Ses ennuis avec le régime commencent véritablement lorsqu’elle publie en 1988 Les paradis aveugles, premier roman à aborder de front la période sombre et sanglante de la réforme agraire des années 1950. En parallèle, la romancière multiplie les articles de presse et les conférences pour réclamer l’abolition de la dictature du prolétariat et la mise en place d’une démocratie au Viêt-Nam.
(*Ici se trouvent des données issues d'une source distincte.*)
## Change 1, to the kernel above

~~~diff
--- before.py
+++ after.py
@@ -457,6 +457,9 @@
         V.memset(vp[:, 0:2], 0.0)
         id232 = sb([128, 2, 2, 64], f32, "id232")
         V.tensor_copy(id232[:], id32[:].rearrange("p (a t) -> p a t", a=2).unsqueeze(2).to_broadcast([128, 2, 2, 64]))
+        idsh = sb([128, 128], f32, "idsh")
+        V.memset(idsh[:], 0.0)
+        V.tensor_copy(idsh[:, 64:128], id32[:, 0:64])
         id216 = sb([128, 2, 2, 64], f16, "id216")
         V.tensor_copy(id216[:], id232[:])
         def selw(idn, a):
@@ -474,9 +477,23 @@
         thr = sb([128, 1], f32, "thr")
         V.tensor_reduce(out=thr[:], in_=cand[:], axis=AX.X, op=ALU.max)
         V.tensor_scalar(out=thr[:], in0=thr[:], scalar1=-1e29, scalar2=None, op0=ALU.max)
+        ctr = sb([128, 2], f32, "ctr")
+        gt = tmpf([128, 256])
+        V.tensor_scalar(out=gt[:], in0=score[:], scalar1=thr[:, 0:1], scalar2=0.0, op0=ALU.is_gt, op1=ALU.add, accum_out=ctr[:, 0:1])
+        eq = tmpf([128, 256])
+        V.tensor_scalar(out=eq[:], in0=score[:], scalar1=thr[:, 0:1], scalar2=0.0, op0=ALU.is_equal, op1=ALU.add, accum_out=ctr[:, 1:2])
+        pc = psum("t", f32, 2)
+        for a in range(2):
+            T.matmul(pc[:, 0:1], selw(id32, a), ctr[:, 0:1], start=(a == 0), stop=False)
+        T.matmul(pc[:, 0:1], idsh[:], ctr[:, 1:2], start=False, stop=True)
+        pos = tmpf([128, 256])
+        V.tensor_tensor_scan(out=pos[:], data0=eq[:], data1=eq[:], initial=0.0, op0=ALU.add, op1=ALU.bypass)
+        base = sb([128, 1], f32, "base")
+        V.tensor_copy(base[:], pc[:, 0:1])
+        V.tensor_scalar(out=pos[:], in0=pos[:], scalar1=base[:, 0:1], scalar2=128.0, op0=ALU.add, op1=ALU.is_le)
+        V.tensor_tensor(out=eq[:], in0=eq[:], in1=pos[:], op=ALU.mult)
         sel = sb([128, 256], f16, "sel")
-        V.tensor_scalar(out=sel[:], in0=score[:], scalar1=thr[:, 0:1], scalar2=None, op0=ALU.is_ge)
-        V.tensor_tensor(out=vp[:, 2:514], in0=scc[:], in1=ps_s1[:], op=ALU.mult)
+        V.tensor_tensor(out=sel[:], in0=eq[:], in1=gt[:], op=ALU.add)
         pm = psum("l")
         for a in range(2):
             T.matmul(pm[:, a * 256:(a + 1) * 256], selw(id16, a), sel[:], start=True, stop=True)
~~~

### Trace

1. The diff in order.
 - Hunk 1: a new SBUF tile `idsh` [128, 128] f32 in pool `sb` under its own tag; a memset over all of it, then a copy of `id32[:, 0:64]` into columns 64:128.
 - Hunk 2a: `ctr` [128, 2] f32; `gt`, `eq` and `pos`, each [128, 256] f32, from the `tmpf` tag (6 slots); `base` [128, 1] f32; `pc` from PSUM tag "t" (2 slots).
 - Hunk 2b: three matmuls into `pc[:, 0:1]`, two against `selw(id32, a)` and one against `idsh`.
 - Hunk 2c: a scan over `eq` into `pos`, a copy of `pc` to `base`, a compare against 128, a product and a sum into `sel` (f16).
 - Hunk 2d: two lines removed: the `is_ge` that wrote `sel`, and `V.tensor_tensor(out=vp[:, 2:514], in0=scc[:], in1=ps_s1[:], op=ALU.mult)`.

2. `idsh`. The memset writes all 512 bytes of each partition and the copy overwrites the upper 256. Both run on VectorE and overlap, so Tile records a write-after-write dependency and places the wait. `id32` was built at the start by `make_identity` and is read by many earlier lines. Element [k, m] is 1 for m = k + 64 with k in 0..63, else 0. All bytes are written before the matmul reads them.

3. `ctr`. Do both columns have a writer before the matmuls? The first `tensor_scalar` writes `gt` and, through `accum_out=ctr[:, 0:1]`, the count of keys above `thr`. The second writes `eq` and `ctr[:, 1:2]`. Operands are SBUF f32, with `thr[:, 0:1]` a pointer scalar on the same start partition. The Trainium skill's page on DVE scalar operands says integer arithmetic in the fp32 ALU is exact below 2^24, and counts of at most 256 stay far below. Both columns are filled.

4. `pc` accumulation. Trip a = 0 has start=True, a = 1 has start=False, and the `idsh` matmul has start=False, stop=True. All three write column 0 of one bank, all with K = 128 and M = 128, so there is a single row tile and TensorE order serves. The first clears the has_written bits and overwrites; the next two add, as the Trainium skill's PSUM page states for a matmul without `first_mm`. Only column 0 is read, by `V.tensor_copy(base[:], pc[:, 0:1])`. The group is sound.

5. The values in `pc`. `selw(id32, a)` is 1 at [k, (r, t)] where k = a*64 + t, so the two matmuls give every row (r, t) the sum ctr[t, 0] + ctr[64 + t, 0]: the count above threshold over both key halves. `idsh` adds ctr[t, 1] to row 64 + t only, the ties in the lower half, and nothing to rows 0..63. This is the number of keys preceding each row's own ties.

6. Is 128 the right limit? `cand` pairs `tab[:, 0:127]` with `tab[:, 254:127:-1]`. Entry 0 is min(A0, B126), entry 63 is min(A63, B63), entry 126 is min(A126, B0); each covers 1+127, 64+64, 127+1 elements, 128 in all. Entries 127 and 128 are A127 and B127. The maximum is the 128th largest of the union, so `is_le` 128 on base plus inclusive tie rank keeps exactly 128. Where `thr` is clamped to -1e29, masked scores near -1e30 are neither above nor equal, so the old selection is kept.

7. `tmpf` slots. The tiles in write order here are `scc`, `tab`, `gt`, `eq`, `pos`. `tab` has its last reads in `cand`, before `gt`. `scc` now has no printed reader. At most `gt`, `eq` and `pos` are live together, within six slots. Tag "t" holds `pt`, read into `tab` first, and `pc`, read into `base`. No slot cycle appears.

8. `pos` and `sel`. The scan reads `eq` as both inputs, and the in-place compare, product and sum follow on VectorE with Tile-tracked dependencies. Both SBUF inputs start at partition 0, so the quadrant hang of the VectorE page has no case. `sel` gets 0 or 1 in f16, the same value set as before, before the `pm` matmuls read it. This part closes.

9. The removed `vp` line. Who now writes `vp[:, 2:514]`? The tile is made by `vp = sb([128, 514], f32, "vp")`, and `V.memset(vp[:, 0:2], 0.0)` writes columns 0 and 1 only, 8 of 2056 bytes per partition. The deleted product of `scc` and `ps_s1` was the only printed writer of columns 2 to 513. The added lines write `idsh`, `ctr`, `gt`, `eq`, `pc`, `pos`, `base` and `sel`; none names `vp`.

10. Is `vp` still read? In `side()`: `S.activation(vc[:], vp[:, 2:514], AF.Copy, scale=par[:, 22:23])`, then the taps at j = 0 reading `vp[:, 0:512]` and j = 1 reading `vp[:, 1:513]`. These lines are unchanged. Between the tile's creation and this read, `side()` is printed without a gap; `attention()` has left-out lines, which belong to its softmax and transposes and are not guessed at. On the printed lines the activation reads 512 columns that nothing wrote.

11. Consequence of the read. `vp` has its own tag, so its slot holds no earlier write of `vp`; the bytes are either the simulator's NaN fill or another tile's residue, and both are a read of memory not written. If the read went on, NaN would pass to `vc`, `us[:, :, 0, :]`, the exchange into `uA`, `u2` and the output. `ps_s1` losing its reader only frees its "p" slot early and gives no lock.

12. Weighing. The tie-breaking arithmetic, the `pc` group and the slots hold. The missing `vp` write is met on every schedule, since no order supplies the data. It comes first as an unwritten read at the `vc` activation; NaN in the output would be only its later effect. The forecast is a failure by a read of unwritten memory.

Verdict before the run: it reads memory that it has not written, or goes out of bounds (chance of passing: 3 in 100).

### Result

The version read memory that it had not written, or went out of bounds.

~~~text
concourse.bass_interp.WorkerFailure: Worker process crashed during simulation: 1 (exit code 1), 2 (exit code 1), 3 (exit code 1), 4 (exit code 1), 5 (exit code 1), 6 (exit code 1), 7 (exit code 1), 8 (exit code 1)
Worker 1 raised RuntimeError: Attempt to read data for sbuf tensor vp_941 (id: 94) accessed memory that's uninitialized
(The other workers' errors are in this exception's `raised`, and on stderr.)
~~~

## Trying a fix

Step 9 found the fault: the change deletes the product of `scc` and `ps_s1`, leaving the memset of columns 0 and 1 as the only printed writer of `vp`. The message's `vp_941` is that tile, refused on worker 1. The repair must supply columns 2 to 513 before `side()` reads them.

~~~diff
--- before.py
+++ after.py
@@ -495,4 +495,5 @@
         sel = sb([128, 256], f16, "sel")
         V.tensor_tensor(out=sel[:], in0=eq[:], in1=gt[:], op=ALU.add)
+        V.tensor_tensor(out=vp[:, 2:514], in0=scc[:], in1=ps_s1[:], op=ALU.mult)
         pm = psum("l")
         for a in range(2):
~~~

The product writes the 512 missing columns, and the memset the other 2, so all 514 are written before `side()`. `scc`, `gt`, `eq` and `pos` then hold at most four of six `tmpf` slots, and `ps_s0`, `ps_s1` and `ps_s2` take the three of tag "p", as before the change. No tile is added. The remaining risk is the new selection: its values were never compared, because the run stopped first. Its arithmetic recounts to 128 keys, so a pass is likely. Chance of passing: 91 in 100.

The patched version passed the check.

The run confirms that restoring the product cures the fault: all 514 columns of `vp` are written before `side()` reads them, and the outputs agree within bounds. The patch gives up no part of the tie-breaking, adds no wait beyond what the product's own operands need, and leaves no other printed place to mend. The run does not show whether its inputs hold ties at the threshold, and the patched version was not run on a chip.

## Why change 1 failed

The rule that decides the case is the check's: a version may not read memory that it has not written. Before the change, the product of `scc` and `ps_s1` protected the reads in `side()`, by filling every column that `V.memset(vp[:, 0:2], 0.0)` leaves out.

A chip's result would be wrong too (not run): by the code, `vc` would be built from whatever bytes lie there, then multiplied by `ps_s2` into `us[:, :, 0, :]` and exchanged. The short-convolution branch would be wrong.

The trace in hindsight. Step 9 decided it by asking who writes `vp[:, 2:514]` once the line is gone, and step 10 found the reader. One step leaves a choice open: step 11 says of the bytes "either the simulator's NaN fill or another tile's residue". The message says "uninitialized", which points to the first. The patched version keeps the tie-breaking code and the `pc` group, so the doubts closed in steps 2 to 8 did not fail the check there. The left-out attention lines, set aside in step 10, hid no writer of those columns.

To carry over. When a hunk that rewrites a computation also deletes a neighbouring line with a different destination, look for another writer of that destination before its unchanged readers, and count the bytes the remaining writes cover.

Expulsée du PC puis de l’Union des écrivains vietnamiens en 1990, elle est emprisonnée sans procès en avril 1991. La pression internationale, et notamment l’activisme de Mme Danielle Mitterrand, réussit à la faire libérer au bout de huit mois. Invitée en France en 1994 pour recevoir la médaille de Chevalier des Arts et des Lettres, elle refuse l’asile politique et retourne vivre en résidence surveillée à Hanoï où ses livres sont désormais interdits.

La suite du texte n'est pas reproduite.